Skills & Training Investment
Your engineers are probably capable of setting up and running an out-of-the-box monitoring software platform without much trouble. But that responsibility typically falls on one person or a small team, so even though your network is in capable hands, it becomes a specialized skill set to keep up with updates and continually tweak the software to satisfy your needs. That specialization comes at a price.

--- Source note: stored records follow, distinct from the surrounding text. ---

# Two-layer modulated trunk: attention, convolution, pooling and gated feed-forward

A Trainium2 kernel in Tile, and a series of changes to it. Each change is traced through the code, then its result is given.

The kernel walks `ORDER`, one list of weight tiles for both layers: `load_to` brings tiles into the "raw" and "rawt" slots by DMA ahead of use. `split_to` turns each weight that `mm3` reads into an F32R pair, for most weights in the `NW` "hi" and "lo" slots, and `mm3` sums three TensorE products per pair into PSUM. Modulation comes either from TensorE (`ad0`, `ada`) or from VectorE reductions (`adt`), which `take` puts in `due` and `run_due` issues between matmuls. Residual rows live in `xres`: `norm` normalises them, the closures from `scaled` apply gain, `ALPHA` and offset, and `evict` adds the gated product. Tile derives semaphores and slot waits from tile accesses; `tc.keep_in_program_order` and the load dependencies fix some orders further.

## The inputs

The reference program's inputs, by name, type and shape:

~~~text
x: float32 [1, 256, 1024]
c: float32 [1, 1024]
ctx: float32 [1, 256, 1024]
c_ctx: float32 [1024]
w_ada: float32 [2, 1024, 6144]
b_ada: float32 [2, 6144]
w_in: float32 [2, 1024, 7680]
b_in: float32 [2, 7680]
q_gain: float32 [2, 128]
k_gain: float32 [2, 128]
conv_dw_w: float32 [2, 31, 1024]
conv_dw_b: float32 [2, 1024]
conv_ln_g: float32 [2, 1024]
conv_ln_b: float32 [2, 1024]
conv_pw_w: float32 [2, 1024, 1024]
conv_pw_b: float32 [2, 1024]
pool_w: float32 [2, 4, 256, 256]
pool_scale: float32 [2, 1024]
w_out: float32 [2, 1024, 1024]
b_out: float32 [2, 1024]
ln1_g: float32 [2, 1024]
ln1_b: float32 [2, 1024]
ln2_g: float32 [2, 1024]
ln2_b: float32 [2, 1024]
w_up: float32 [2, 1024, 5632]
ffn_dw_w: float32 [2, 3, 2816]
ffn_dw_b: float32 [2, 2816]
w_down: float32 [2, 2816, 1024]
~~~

Since only a select number of people in your organization will be well-versed on the solution, they’ll likely get pulled away from their other projects anytime something comes up needing their attention. If they leave for another job opportunity, get sick, or take a vacation, who will you have in place to step in and take over the monitoring platform? Your organization must make the costly choice to either train additional engineers or be willing to wait it out until that key person comes back.
With today’s hybrid environments, the skills necessary to monitor those networks go beyond simple Ping and SNMP polls. In a cloud environment, you may be better served by API-based polling. For example, AWS offers CloudWatch and CloudTrail. On Azure, it might be Microsoft Insights or Applications Insights. Will your team have expertise in these APIs to be able to utilize them effectively?
Lack of Customization
As the sayings go, square pegs don’t fit round holes and one size doesn’t fit all. Your commercial software platform may monitor your IT infrastructure wonderfully when you first set it up. But you need to have a platform that’s scalable and flexible enough to evolve as your needs change.
Delayed paging, time-based thresholds, and classes of service are flexible features that your NOC service provider can offer that might not be as easily done with an out-of-the-box solution. If those features are available in a commercial solution, chances are they could cost you more to add-on those capabilities, whereas they’re built into the platform provided by an outsourced NOC partner.
One Solution for All
Often, each department within an organization operates their own monitoring platform. There’s no consistency across those silos, and so when outages occur, there’s often confusion around where to look and who is responsible. You check one tool for the network, two others for servers and yet one more for applications. That kind of tool sprawl—multiple tools all doing the same thing—is not just a waste of money, but takes up precious time to compare the different platforms and find out what’s going on whenever there is an issue.
Your Weakest Link
If your internal monitoring system goes down or loses its ability to send emails, will you know? If the hard drive running your monitoring software fails, do you have a backup so you can restore it? Are you monitoring your monitoring? If alerts suddenly stop, you have to have confidence you’ll know about it. If you have a major outage and don’t know about it, you could end up paying for it in the long-run through lost opportunity costs and customer confidence. That’s especially true if you experience an outage after-hours or on a holiday and no one is in the office to catch it.
If your professional NOC partner loses the ability to communicate with their on-site equipment or complete their monitoring processes, they will notify you immediately. Your NOC partner will also backup their monitoring configuration so if something does fail, they can get you back up and running without missing a beat.
At the end of the day, outsourced NOC partners come with fresh eyes to monitor your environment 24×7 and can leverage their expertise with new ways to monitor your infrastructure you might not have considered before. Avoid alert fatigue, focus your staff’s attention on other value-adding projects, and eliminate the high costs of DIY monitoring while remaining confident your IT infrastructure is operating at peak performance.